REQUIREMENT: Below are records to write out again, exactly as they read.

DATASET EXTRACT:

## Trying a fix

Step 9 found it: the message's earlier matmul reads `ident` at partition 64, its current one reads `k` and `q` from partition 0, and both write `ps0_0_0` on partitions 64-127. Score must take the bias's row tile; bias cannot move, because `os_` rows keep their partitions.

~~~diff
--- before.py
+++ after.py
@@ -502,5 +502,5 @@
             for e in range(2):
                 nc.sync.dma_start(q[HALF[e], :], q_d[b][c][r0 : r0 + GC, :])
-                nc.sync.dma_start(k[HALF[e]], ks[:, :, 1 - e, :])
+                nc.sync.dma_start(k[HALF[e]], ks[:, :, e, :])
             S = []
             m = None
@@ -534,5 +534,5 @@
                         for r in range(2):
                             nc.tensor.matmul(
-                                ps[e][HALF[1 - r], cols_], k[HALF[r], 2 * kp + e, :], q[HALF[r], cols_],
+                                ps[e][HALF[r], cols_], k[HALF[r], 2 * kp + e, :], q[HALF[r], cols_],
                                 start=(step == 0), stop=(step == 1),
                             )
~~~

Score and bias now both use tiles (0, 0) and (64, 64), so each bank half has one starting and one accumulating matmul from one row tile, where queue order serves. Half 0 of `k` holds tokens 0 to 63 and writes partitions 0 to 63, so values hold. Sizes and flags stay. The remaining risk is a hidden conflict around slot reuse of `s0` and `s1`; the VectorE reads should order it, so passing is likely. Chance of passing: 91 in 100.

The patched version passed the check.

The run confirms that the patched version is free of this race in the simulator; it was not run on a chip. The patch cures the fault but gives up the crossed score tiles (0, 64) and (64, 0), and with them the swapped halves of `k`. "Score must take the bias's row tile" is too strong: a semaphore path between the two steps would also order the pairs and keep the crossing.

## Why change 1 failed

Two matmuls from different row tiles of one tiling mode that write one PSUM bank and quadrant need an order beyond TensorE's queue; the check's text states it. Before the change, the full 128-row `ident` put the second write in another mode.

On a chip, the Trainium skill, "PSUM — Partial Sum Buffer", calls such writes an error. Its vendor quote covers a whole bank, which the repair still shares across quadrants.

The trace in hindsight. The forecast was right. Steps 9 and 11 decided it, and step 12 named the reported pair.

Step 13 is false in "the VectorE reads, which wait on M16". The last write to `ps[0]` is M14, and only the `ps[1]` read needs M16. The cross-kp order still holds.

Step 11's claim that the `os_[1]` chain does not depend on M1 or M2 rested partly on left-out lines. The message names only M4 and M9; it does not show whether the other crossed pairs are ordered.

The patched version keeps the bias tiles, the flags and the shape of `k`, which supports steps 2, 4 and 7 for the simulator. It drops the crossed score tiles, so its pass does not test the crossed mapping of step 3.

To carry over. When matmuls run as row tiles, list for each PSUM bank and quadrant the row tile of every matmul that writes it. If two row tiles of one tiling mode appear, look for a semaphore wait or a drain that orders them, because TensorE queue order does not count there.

SOLUTION:
## Trying a fix

Step 9 found it: the message's earlier matmul reads `ident` at partition 64, its current one reads `k` and `q` from partition 0, and both write `ps0_0_0` on partitions 64-127. Score must take the bias's row tile; bias cannot move, because `os_` rows keep their partitions.

~~~diff
--- before.py
+++ after.py
@@ -502,5 +502,5 @@
             for e in range(2):
                 nc.sync.dma_start(q[HALF[e], :], q_d[b][c][r0 : r0 + GC, :])
-                nc.sync.dma_start(k[HALF[e]], ks[:, :, 1 - e, :])
+                nc.sync.dma_start(k[HALF[e]], ks[:, :, e, :])
             S = []
             m = None
@@ -534,5 +534,5 @@
                         for r in range(2):
                             nc.tensor.matmul(
-                                ps[e][HALF[1 - r], cols_], k[HALF[r], 2 * kp + e, :], q[HALF[r], cols_],
+                                ps[e][HALF[r], cols_], k[HALF[r], 2 * kp + e, :], q[HALF[r], cols_],
                                 start=(step == 0), stop=(step == 1),
                             )
~~~

Score and bias now both use tiles (0, 0) and (64, 64), so each bank half has one starting and one accumulating matmul from one row tile, where queue order serves. Half 0 of `k` holds tokens 0 to 63 and writes partitions 0 to 63, so values hold. Sizes and flags stay. The remaining risk is a hidden conflict around slot reuse of `s0` and `s1`; the VectorE reads should order it, so passing is likely. Chance of passing: 91 in 100.

The patched version passed the check.

The run confirms that the patched version is free of this race in the simulator; it was not run on a chip. The patch cures the fault but gives up the crossed score tiles (0, 64) and (64, 0), and with them the swapped halves of `k`. "Score must take the bias's row tile" is too strong: a semaphore path between the two steps would also order the pairs and keep the crossing.

## Why change 1 failed

Two matmuls from different row tiles of one tiling mode that write one PSUM bank and quadrant need an order beyond TensorE's queue; the check's text states it. Before the change, the full 128-row `ident` put the second write in another mode.

On a chip, the Trainium skill, "PSUM — Partial Sum Buffer", calls such writes an error. Its vendor quote covers a whole bank, which the repair still shares across quadrants.

The trace in hindsight. The forecast was right. Steps 9 and 11 decided it, and step 12 named the reported pair.

Step 13 is false in "the VectorE reads, which wait on M16". The last write to `ps[0]` is M14, and only the `ps[1]` read needs M16. The cross-kp order still holds.

Step 11's claim that the `os_[1]` chain does not depend on M1 or M2 rested partly on left-out lines. The message names only M4 and M9; it does not show whether the other crossed pairs are ordered.

The patched version keeps the bias tiles, the flags and the shape of `k`, which supports steps 2, 4 and 7 for the simulator. It drops the crossed score tiles, so its pass does not test the crossed mapping of step 3.

To carry over. When matmuls run as row tiles, list for each PSUM bank and quadrant the row tile of every matmul that writes it. If two row tiles of one tiling mode appear, look for a semaphore wait or a drain that orders them, because TensorE queue order does not count there.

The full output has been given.